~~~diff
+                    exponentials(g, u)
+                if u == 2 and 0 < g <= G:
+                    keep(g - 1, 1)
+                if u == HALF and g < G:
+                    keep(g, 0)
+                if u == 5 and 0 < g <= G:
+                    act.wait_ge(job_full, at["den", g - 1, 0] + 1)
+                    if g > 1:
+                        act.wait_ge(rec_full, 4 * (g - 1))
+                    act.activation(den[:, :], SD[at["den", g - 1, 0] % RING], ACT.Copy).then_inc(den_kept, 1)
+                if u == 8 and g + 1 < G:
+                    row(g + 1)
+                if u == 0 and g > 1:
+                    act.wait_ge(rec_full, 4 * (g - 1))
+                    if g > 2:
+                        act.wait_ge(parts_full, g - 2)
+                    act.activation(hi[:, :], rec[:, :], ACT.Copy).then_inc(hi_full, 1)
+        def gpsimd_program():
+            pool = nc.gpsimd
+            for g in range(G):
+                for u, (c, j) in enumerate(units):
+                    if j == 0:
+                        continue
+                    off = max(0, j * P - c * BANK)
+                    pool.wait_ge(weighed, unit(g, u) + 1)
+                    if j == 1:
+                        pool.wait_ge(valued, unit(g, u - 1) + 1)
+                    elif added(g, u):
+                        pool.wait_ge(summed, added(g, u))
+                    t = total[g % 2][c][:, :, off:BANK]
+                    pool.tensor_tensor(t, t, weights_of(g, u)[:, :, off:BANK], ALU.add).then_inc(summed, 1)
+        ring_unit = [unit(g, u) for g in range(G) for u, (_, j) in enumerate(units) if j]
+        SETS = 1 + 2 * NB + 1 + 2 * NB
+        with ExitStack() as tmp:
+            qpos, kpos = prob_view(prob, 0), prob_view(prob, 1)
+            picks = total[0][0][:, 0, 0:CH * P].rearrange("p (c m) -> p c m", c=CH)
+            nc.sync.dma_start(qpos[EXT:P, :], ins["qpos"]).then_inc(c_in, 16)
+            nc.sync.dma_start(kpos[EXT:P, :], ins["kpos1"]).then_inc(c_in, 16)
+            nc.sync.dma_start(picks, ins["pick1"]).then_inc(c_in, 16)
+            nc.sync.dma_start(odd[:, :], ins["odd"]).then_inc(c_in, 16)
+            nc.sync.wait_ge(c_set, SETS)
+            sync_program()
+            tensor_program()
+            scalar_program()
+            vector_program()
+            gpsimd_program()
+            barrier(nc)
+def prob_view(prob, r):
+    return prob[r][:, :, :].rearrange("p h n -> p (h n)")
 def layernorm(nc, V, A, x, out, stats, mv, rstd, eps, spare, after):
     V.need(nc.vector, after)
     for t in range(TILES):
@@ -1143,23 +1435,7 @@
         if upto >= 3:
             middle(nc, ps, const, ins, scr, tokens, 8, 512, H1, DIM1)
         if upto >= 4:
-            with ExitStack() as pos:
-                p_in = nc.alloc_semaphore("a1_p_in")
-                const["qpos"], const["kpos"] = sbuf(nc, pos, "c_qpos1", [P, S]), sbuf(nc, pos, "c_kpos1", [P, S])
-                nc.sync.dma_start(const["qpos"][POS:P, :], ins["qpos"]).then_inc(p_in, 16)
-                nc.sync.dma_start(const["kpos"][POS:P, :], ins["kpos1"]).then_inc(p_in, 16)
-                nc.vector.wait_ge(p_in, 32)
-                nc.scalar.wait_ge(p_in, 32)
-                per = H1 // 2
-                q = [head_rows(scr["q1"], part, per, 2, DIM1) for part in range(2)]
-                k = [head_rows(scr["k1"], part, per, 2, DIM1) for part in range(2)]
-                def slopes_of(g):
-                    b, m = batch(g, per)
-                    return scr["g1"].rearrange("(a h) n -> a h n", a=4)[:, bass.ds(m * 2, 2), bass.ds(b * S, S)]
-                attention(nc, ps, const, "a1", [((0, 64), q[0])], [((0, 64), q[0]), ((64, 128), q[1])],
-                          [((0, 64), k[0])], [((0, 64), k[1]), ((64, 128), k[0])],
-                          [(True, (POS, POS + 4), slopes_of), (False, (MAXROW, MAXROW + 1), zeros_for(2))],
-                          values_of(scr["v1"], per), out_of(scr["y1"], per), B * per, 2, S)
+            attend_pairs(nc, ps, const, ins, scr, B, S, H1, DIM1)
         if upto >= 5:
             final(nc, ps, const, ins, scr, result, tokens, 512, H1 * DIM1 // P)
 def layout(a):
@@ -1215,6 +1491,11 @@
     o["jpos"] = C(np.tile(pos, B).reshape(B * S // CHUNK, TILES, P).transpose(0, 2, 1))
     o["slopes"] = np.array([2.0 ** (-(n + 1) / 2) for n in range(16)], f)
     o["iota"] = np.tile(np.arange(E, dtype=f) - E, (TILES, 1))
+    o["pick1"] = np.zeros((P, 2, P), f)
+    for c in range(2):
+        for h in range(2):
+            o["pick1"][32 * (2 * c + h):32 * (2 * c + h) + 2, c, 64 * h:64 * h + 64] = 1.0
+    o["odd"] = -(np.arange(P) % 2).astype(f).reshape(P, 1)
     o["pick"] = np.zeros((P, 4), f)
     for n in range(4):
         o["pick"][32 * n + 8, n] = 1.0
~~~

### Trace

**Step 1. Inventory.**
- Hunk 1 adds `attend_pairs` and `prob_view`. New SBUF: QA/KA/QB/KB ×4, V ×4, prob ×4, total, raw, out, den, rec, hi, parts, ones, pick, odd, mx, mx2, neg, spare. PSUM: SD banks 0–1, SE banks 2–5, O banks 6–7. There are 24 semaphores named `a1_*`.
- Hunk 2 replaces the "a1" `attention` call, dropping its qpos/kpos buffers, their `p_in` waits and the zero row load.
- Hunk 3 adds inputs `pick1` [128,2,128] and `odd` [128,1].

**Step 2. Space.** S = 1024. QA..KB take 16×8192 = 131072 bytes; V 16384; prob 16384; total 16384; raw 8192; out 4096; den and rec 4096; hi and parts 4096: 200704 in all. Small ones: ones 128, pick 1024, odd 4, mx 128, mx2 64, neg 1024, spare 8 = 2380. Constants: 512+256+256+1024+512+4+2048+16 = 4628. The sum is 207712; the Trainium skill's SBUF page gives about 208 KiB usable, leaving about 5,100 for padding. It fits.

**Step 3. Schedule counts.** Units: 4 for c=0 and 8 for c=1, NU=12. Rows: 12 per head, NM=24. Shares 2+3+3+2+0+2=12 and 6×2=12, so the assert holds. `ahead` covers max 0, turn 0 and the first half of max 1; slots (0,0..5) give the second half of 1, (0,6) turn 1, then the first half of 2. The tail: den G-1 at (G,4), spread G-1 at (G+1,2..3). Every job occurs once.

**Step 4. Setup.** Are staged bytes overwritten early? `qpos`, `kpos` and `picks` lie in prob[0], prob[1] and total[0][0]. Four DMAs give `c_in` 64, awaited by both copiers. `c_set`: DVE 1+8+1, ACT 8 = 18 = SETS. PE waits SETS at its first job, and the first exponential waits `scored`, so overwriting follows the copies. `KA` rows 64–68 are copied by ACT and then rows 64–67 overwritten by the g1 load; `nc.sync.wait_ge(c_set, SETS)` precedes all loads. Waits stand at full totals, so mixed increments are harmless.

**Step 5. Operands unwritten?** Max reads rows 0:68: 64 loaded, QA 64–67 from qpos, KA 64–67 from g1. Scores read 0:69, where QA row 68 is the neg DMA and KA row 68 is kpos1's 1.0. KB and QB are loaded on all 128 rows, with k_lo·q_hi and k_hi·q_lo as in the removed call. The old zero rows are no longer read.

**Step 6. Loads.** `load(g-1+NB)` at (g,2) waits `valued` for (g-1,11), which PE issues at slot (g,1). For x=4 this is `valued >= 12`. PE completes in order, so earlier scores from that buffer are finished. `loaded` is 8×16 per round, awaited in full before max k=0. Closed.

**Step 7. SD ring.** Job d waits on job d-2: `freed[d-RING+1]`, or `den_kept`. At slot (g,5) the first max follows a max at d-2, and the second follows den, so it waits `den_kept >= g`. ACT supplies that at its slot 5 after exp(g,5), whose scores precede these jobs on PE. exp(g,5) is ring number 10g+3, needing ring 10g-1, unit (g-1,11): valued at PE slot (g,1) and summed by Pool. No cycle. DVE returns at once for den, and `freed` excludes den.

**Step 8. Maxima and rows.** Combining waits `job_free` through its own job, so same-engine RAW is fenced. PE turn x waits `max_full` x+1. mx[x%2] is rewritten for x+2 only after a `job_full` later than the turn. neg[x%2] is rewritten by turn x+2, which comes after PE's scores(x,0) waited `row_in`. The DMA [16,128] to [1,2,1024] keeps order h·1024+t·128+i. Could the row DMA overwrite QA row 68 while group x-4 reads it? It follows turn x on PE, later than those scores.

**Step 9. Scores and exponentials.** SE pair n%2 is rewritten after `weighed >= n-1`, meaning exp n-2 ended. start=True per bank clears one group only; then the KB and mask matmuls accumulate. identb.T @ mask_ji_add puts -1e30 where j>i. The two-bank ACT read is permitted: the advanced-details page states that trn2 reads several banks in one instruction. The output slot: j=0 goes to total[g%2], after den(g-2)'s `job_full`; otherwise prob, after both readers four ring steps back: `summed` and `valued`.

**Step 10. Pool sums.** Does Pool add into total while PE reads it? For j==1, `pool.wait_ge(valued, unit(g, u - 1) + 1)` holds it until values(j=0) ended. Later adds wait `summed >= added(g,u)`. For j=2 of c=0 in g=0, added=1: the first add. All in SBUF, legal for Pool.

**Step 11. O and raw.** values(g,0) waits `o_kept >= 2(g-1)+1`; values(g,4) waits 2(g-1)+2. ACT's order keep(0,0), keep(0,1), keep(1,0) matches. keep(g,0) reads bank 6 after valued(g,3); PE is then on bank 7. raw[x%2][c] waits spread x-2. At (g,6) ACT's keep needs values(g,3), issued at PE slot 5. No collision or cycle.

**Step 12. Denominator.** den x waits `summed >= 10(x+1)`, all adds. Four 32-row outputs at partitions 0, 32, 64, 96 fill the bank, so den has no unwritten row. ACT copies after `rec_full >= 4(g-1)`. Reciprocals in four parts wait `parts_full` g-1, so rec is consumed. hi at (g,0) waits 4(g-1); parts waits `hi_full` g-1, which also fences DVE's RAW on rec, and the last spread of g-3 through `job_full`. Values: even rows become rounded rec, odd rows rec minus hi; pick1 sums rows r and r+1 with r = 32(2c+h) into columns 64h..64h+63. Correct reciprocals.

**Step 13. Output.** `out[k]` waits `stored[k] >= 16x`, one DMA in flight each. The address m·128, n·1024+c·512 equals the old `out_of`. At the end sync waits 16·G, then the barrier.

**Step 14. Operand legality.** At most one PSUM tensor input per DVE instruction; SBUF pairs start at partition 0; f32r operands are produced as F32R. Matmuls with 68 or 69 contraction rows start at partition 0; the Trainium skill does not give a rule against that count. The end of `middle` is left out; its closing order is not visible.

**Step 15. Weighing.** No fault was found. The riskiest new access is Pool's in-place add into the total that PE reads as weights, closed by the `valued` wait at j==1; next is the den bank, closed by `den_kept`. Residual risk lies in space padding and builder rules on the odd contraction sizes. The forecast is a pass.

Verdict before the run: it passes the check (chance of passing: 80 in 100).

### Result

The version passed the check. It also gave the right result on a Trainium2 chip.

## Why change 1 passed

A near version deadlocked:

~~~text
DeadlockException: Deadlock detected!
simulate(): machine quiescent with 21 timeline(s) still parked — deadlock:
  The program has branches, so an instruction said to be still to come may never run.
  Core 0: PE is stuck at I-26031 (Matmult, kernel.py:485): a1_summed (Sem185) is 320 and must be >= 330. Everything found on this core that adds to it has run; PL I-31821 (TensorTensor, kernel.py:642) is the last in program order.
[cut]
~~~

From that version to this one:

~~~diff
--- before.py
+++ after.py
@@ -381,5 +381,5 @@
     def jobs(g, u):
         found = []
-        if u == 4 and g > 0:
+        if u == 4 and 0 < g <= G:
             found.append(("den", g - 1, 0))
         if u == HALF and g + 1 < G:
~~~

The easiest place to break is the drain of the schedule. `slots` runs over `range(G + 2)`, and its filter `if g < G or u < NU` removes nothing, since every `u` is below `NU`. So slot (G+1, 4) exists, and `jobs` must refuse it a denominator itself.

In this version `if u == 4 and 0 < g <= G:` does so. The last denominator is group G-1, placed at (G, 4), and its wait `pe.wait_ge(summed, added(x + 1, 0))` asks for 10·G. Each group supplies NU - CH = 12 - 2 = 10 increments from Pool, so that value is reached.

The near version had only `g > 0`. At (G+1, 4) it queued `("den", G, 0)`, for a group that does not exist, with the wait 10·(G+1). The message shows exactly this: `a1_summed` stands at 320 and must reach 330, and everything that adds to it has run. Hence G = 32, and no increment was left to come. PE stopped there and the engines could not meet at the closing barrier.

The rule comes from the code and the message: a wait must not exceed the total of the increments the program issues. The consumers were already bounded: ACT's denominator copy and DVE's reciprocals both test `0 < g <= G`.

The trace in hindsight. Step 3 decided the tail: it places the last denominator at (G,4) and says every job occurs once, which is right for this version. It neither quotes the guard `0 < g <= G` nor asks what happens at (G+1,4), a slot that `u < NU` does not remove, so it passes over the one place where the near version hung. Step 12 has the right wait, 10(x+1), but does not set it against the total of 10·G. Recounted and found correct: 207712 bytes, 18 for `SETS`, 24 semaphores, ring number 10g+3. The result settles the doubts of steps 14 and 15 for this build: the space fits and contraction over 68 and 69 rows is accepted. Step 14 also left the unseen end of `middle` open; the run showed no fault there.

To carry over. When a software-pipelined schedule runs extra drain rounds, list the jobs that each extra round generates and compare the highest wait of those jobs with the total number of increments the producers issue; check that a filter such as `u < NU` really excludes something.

▶ _EXERCISE OBJECTIVE_:
Return, word for word, the lines of the data above from the line with "- Hunk 1 adds" through the line with "padding. It fits.", inclusive.

▶ _ANSWER FOR THE TASK_:
- Hunk 1 adds `attend_pairs` and `prob_view`. New SBUF: QA/KA/QB/KB ×4, V ×4, prob ×4, total, raw, out, den, rec, hi, parts, ones, pick, odd, mx, mx2, neg, spare. PSUM: SD banks 0–1, SE banks 2–5, O banks 6–7. There are 24 semaphores named `a1_*`.
- Hunk 2 replaces the "a1" `attention` call, dropping its qpos/kpos buffers, their `p_in` waits and the zero row load.
- Hunk 3 adds inputs `pick1` [128,2,128] and `odd` [128,1].

**Step 2. Space.** S = 1024. QA..KB take 16×8192 = 131072 bytes; V 16384; prob 16384; total 16384; raw 8192; out 4096; den and rec 4096; hi and parts 4096: 200704 in all. Small ones: ones 128, pick 1024, odd 4, mx 128, mx2 64, neg 1024, spare 8 = 2380. Constants: 512+256+256+1024+512+4+2048+16 = 4628. The sum is 207712; the Trainium skill's SBUF page gives about 208 KiB usable, leaving about 5,100 for padding. It fits.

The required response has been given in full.